The initial 1040 imposed a tax of 1
percent on taxable income above a standard deduction of $4,000 for married
couples (almost $100,000 in today’s dollars). The 1 percent tax applied to
income up to $20,000 ($470,000 today) and a top tax of 7 percent was applied
to taxable income above $500,000 ($11.5 million today). The top tax bracket
briefly reached 94 percent during World War II, before settling in at 91
percent after the war. JFK dropped the top rate to 70 percent (on income
earned above $1.5 million in today’s dollars) before Reagan reduced the top
rate to 28 percent (on income earned above $60,000 in today’s
dollars).
Not surprisingly, the growth of the 1040 has matched the growth in the size
and power of government. In its first year, the income tax raised about $10
billion (in today’s dollars) and now raises more than $1.3 trillion
annually. Interest groups lobby for exemptions, deductions and credits —
part of a lobbying industry that benefits politicians and “the organized”
at the expense of the general public.
It turns out that federal “payroll” (FICA) taxes on income impose a larger
burden on most workers since those taxes are applied to every dollar earned
(no deductions, exemptions or credits). Amazingly, those in working-poor
households at the poverty line pay no “income taxes” but lose $3,000 to
payroll-FICA taxes each year.
Part of FICA’s burden is hidden because it looks like employers pay half of
it for their employees.
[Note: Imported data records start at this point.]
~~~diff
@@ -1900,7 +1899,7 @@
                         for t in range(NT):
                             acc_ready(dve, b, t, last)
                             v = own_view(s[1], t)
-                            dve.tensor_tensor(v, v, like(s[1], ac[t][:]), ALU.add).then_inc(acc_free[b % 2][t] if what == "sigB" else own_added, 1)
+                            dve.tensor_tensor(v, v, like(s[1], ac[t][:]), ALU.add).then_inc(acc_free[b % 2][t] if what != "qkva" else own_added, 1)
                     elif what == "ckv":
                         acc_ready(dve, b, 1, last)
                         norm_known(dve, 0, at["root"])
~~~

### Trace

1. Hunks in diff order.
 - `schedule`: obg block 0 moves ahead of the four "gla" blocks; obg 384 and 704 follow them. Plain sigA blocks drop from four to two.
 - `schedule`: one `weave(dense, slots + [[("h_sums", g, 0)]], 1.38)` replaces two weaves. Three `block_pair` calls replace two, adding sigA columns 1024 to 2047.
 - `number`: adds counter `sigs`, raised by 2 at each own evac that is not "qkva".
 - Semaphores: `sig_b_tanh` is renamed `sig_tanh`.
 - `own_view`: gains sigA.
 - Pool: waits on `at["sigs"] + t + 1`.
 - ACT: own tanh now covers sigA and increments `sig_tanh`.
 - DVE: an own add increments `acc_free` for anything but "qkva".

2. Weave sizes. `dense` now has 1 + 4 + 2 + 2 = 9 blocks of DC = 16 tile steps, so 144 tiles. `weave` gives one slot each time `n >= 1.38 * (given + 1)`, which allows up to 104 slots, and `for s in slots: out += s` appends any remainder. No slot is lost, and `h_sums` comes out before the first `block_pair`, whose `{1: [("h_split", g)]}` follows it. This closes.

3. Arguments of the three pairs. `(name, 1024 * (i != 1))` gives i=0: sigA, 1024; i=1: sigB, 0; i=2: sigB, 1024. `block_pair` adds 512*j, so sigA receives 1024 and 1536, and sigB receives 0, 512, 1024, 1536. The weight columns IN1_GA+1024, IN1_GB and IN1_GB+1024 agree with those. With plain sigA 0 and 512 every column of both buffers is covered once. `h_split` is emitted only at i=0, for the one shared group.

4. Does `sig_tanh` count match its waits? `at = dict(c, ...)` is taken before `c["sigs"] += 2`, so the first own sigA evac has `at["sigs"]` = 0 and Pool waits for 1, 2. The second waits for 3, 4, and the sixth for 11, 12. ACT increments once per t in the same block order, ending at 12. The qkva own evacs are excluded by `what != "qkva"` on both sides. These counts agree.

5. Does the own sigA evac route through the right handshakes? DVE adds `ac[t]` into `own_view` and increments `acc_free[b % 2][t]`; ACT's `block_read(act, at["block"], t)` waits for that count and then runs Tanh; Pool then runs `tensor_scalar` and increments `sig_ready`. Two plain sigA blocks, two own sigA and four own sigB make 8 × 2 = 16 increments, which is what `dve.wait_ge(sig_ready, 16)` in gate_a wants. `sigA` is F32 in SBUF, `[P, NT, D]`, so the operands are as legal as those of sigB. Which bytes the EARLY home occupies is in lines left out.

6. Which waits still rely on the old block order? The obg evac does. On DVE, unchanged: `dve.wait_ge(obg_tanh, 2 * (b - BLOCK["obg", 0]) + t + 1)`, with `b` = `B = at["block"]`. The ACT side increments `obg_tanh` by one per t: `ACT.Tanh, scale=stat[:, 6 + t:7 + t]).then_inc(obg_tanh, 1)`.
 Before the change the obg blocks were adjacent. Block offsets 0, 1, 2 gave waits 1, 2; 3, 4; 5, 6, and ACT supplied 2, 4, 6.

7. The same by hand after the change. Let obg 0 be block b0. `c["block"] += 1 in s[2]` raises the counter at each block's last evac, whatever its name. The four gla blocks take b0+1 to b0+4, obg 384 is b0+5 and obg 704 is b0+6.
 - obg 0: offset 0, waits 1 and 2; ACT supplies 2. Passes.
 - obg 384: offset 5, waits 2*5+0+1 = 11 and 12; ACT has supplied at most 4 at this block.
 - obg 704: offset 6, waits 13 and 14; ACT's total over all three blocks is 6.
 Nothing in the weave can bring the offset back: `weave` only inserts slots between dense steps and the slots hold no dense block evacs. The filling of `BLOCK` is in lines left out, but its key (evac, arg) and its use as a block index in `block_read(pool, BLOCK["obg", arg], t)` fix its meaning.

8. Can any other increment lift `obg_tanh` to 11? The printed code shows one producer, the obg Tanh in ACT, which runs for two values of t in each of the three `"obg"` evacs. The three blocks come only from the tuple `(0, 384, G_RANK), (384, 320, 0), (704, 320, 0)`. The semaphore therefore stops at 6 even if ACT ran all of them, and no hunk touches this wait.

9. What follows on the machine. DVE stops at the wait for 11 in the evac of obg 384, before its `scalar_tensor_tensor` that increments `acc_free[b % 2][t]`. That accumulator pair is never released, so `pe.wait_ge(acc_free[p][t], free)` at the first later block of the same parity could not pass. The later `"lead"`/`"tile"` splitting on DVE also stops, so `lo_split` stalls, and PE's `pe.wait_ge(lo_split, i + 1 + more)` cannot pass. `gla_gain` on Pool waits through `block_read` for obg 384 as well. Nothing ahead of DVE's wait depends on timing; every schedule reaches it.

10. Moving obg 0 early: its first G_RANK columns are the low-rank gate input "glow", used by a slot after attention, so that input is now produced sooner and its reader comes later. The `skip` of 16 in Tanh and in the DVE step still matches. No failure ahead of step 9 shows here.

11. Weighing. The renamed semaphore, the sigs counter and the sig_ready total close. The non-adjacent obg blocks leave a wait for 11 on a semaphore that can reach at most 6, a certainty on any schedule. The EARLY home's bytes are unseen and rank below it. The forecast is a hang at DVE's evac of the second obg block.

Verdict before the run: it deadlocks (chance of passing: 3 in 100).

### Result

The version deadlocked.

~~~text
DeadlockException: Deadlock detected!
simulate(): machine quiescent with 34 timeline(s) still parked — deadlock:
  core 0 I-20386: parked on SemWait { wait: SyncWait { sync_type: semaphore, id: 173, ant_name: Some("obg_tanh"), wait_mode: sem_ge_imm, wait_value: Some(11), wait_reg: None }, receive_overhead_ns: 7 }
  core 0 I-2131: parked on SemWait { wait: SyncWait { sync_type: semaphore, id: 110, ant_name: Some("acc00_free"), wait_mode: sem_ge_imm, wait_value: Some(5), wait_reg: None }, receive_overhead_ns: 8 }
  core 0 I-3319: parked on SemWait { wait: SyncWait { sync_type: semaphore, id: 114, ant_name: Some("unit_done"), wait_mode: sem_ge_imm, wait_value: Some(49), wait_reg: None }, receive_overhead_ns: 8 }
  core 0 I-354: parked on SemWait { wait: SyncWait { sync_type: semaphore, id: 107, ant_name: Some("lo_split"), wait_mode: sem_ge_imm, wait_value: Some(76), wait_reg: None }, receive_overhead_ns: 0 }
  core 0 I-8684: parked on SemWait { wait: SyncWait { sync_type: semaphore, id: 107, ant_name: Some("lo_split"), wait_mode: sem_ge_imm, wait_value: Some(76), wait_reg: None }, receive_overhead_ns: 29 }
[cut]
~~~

And its burden is more subtle since it is simply
withheld from our paychecks. In this way, the 1040 is far worse. It’s rough
enough to have the government take so much money from the half of the
population who pay “income taxes.” On top of that, though, Americans spend
more than a billion dollars and more than six billion hours on filing their
1040’s. If they’re going to take our money, can’t they do it more
efficiently?
In the recent minimum-wage debate, one of the more reasonable arguments was
that the policy hasn’t changed recently. If states or the federal government
are going to insist on having a minimum wage, it should be updated
regularly. Or better yet, it should be adjusted annually (“indexed”) to
deal with the effects of inflation.
One could easily make the same argument about income taxes. We haven’t had
substantive federal income-tax reforms since the 1980s under President
Reagan and a bi-partisan Congress. The number of tax brackets was reduced
from 16 to two; marginal tax rates were reduced for everyone; and the tax
code was finally “indexed” for the effects of inflation. Since then, many
of their improvements have been reversed: top marginal tax rates have
increased (to nearly 40 percent); the number of tax brackets has creeped
back up to seven; and the tax code has become more complex.
A “flat tax” on income could replace current income taxes and the flat FICA
tax with a single marginal tax rate on all income earned above the poverty
line (with the possible exception of charitable contributions). It could
raise the same amount of money with far less cronyism, inequity and
inefficiency.
Unfortunately, few of our current national political leaders seemingly have
the courage for anything so bold. But talk of hope and change can rise
again. As we enter electoral cycles in 2014 and 2016, perhaps the public will
make it a priority to insist on more efficiency and equity in our federal
income tax code.
Eric Schansberg,
Ph.D., an adjunct scholar of the Indiana Policy Review Foundation, is a
professor of economics at Indiana University Southeast.